Aussi estime-t-il que le greffe d’exécution n’a aucune  compétence pour sortir du dispositif d’une condamnation pour se confectionner un autre jugement sur base d’une note en provenance de la Banque Centrale du Congo en vue d’une quelconque interprétation judiciaire.

            Il a indiqué qu’en son temps, les dommages-intérêts étaient de 20 millions de Zaïres ou 2 millions de shilling, à ce jour estimés à près de 650 millions 0,72 francs congolais. Le même avocat a signalé que la partie Kakule avait entrepris des démarches mais que Shell avait bénéficié d’un arrêt qui bloquait la partie demanderesse.

            Il a affirmé ne pas comprendre comment le commandement est exécuté au nom d’Engeen DRC. Il a fait savoir que la partie Kakuke avait formulé une opposition devant la Cour d’appel de Kinshasa/Gombe, laquelle est encore pendante. Pour éviter la contrariété de jugements, la suspension doit être décidée en attendant l’examen du fond.

            L’autre observation de l’avocat d’Engeen DRC concerne le montant réclamé actuellement par la partie Kakule, qui n’est pas celui consigné dans la décision judiciaire.

            S’agissant du défaut de qualité, il a déclaré que cela était prématuré au regard de la matière sous examen.
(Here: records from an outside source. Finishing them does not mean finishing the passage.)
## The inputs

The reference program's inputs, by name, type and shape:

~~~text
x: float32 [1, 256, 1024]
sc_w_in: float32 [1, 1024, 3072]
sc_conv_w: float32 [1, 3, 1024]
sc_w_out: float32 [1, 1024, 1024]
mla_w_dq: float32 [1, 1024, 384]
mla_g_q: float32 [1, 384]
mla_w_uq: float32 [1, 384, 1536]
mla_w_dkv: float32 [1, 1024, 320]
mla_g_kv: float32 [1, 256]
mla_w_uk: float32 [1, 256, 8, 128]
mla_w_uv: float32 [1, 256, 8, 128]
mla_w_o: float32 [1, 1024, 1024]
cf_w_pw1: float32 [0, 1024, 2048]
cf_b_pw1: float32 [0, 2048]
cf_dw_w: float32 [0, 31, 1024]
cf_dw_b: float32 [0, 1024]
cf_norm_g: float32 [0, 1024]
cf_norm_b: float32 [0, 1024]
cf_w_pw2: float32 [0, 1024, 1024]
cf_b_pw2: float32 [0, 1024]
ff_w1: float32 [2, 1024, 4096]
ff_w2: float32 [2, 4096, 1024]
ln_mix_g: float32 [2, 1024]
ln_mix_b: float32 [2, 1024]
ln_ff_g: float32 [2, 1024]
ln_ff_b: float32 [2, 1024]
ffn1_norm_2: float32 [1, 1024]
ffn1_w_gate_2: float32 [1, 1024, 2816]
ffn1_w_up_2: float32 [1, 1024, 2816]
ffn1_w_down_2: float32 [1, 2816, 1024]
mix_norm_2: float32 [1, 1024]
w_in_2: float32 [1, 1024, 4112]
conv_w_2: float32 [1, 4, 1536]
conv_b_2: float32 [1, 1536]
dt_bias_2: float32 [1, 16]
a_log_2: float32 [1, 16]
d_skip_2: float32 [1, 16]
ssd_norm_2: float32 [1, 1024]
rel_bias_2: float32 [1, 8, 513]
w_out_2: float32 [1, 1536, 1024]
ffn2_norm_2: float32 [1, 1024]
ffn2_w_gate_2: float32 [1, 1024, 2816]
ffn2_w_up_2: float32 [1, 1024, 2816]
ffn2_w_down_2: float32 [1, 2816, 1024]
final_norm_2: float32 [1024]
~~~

Concernant le dépôt tardif des statuts au Journal officiel, il a souligné que la loi ne prévoit pas de sanction.

            Au sujet des statuts coordonnés communiqués au tribunal, il a expliqué qu’ils provenaient d’autres statuts ainsi que des modifications.

            Donnant sa version des faits, l’avocat de la partie Kakule a rappelé que ses clients sont commerçants et avaient importé des marchandises qui étaient gardées au poste douanier de Kasindi, dans la province du Nord-Kivu, à la frontière entre la RDC et l’Ouganda. C’est ici qu’un véhicule de la société Shell Zaïre qui transportait du carburant avait pris feu et tout brûlé sur son passage.
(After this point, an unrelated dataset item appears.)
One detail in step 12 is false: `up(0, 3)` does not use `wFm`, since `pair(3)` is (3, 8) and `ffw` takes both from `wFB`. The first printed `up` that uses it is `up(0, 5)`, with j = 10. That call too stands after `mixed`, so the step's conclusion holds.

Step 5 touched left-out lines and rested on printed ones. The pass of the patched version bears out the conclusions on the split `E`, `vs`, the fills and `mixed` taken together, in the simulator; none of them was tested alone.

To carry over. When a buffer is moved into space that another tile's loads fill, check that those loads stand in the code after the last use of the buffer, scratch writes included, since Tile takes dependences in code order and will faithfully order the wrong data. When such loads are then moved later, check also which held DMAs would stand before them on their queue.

Une réclamation en bonne et due forme avait été introduite au niveau de la justice, ici à Kinshasa, siège de ladite société. Le tribunal avait évalué les pertes subies par les Kakule à 2 millions de shilling.

            Zaïre Shell, après avoir été condamnée, avait relevé un premier appel, malheureusement déclaré irrecevable. Un second appel avait été initié.

            La partie Kakule a indiqué que comme l’exécution ne pouvait se faire en monnaie étrangère, il fallait s’adresser à l’autorité monétaire qui avait procédé à un calcul estimé à environ 270.000 dollars.

            Pour finir, elle a estimé que cette demande de mesures provisoires est irrecevable pour non présentation des statuts en lieu et place des statuts coordonnés.

            Pour absence d’acte de nomination de son DG Charles Nikobassa et d’acte de signification publié au Journal officiel ainsi que pour absence d’ordonnance présidentiel de son autorisation, le tribunal ne devait pas donner droit à la requête d’Engeen DRC.